PROBLEM TO WORK ON
Repeat exactly, and only, the lines from the one containing "simulate(): machine quiescent" through the end of the records.

DATASET CONTENT
::::::

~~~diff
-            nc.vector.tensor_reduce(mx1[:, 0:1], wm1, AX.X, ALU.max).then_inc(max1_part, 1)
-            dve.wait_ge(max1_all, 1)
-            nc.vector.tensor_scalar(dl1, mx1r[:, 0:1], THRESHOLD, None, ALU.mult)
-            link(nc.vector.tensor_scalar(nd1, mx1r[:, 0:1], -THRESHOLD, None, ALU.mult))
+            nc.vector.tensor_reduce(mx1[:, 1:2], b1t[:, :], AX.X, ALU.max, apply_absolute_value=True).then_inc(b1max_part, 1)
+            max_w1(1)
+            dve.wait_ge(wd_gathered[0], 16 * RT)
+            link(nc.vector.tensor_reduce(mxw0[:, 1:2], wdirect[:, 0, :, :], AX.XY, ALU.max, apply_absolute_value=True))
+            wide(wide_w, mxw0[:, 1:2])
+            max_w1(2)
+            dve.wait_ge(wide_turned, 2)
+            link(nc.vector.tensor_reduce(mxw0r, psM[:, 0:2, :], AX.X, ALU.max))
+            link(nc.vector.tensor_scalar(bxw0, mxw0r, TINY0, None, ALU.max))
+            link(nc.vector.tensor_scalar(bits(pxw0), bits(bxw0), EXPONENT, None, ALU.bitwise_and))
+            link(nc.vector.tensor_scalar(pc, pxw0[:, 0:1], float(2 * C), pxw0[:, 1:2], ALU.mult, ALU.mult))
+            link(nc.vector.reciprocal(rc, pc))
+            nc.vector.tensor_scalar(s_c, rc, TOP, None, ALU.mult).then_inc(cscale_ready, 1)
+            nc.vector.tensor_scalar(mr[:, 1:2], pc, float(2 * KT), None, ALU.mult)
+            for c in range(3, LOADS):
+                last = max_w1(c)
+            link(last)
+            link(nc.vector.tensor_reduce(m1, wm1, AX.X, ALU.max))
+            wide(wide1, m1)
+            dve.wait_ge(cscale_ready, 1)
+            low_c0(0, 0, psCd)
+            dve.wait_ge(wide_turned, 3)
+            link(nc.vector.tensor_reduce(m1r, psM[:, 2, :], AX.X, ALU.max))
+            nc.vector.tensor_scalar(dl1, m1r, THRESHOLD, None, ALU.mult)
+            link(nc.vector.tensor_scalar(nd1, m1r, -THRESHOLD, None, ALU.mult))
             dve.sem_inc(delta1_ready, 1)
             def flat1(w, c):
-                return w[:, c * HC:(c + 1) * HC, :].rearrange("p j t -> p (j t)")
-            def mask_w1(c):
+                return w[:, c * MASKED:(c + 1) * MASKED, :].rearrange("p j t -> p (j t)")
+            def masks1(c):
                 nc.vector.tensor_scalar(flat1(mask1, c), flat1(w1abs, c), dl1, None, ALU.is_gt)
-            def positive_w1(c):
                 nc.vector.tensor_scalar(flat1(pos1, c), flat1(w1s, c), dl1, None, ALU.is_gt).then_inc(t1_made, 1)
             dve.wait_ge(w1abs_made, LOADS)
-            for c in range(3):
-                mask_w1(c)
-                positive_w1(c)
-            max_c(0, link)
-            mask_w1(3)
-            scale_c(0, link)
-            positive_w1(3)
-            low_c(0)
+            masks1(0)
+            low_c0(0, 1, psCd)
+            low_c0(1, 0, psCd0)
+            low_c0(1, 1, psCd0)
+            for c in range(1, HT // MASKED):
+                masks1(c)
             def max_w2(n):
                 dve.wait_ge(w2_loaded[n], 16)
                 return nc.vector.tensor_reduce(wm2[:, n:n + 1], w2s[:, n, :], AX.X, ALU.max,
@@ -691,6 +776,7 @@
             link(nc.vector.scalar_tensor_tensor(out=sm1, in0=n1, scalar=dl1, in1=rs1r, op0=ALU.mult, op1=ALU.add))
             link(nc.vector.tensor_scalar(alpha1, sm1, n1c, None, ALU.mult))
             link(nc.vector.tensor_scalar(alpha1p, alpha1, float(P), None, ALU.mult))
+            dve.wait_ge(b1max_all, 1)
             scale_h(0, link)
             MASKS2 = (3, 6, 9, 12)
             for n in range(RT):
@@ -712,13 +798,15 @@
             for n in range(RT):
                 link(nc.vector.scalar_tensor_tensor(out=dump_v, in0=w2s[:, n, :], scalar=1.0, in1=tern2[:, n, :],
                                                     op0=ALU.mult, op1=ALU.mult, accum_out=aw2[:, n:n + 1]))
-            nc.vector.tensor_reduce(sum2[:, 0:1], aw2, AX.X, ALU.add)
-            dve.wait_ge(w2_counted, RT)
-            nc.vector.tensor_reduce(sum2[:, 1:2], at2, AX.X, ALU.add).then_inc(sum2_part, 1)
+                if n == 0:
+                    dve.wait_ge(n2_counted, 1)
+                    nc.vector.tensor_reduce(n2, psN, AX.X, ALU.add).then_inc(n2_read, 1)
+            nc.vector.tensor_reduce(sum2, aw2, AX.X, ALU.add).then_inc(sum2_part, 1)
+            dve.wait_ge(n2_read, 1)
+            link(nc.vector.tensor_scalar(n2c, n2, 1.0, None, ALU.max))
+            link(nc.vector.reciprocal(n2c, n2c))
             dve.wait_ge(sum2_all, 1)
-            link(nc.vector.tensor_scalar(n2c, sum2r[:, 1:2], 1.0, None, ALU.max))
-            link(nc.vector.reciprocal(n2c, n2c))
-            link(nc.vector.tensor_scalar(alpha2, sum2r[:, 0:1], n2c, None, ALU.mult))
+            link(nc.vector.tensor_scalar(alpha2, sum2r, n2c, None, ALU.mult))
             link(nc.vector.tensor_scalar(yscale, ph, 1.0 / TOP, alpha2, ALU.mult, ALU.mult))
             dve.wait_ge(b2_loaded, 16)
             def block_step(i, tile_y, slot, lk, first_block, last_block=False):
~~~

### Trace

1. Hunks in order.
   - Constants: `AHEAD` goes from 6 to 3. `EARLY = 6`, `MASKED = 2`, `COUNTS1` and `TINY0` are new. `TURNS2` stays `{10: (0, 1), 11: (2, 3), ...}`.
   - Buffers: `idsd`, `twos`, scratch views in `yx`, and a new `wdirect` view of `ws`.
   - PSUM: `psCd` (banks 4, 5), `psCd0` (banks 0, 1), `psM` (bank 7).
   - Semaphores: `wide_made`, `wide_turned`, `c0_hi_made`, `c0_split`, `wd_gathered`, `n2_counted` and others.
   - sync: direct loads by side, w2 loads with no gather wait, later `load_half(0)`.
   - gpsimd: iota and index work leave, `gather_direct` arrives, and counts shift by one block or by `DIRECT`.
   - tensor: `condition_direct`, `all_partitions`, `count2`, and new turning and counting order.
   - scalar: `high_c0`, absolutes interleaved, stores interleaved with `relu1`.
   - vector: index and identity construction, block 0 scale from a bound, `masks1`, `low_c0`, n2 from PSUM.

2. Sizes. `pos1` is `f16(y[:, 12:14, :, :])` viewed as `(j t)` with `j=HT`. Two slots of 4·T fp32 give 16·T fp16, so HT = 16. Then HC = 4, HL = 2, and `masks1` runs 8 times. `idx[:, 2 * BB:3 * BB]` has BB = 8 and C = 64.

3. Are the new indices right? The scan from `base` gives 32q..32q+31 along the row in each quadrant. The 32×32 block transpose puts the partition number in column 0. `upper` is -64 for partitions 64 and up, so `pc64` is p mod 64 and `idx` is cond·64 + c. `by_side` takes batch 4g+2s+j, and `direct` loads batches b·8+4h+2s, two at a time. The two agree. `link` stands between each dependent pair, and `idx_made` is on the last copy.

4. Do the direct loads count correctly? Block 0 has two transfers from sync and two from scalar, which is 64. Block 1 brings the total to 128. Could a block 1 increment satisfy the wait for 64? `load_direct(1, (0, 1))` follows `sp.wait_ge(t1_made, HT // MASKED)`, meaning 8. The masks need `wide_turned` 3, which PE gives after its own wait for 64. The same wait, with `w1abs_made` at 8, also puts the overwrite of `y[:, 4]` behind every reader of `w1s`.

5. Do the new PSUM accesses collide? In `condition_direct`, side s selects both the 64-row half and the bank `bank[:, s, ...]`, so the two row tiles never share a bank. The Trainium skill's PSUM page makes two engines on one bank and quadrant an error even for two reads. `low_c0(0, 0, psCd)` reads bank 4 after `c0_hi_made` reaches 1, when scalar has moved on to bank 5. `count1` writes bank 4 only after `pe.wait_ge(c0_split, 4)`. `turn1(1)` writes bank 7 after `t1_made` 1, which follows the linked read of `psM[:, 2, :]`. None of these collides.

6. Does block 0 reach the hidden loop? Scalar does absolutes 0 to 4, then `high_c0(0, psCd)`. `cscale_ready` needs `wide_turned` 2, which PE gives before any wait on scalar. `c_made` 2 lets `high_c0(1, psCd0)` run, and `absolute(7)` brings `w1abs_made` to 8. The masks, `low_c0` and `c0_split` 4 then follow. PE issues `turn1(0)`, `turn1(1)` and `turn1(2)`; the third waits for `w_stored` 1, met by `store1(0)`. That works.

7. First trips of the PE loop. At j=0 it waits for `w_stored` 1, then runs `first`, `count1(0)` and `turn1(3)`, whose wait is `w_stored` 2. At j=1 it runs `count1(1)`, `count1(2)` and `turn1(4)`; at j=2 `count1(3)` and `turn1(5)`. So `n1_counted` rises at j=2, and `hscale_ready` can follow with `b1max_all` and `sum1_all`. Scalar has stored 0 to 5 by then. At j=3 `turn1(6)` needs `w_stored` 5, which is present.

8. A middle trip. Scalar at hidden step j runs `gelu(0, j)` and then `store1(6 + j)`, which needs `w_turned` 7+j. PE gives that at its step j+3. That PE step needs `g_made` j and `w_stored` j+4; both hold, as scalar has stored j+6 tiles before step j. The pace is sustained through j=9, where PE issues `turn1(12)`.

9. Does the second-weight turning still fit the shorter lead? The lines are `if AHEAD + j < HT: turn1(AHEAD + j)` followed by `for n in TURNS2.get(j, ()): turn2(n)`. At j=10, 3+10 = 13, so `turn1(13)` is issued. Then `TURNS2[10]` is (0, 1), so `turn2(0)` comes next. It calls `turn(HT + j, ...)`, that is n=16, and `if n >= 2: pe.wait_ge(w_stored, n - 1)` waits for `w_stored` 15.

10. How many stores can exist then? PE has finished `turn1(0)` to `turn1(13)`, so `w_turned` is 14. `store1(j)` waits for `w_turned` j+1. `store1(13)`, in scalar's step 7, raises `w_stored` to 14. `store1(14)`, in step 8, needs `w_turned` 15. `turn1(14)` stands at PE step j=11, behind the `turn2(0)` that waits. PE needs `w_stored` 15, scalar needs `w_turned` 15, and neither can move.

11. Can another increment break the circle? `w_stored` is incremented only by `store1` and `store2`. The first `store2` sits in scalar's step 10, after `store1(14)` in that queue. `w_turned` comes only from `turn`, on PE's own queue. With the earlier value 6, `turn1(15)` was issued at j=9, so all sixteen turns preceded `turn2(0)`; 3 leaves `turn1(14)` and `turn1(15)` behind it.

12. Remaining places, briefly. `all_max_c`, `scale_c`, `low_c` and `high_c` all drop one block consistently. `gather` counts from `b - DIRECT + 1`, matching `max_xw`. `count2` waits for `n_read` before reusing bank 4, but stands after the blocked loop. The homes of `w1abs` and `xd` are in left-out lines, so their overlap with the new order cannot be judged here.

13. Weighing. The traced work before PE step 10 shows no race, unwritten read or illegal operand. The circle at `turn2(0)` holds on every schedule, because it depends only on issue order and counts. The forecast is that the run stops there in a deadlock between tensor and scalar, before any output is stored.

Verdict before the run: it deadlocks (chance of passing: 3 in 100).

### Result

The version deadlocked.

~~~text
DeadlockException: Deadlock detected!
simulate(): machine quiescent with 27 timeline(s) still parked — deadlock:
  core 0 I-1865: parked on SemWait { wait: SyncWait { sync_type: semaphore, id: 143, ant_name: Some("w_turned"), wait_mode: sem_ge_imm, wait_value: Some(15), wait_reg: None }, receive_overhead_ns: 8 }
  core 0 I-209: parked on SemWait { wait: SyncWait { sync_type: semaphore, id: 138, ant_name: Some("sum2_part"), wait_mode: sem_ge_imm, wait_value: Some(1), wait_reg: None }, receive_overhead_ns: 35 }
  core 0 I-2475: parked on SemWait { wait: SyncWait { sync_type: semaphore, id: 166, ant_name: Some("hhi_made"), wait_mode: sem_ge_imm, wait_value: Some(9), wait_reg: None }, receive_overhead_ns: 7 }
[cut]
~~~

::::::

WRITTEN RESPONSE
simulate(): machine quiescent with 27 timeline(s) still parked — deadlock:
  core 0 I-1865: parked on SemWait { wait: SyncWait { sync_type: semaphore, id: 143, ant_name: Some("w_turned"), wait_mode: sem_ge_imm, wait_value: Some(15), wait_reg: None }, receive_overhead_ns: 8 }
  core 0 I-209: parked on SemWait { wait: SyncWait { sync_type: semaphore, id: 138, ant_name: Some("sum2_part"), wait_mode: sem_ge_imm, wait_value: Some(1), wait_reg: None }, receive_overhead_ns: 35 }
  core 0 I-2475: parked on SemWait { wait: SyncWait { sync_type: semaphore, id: 166, ant_name: Some("hhi_made"), wait_mode: sem_ge_imm, wait_value: Some(9), wait_reg: None }, receive_overhead_ns: 7 }
[cut]
~~~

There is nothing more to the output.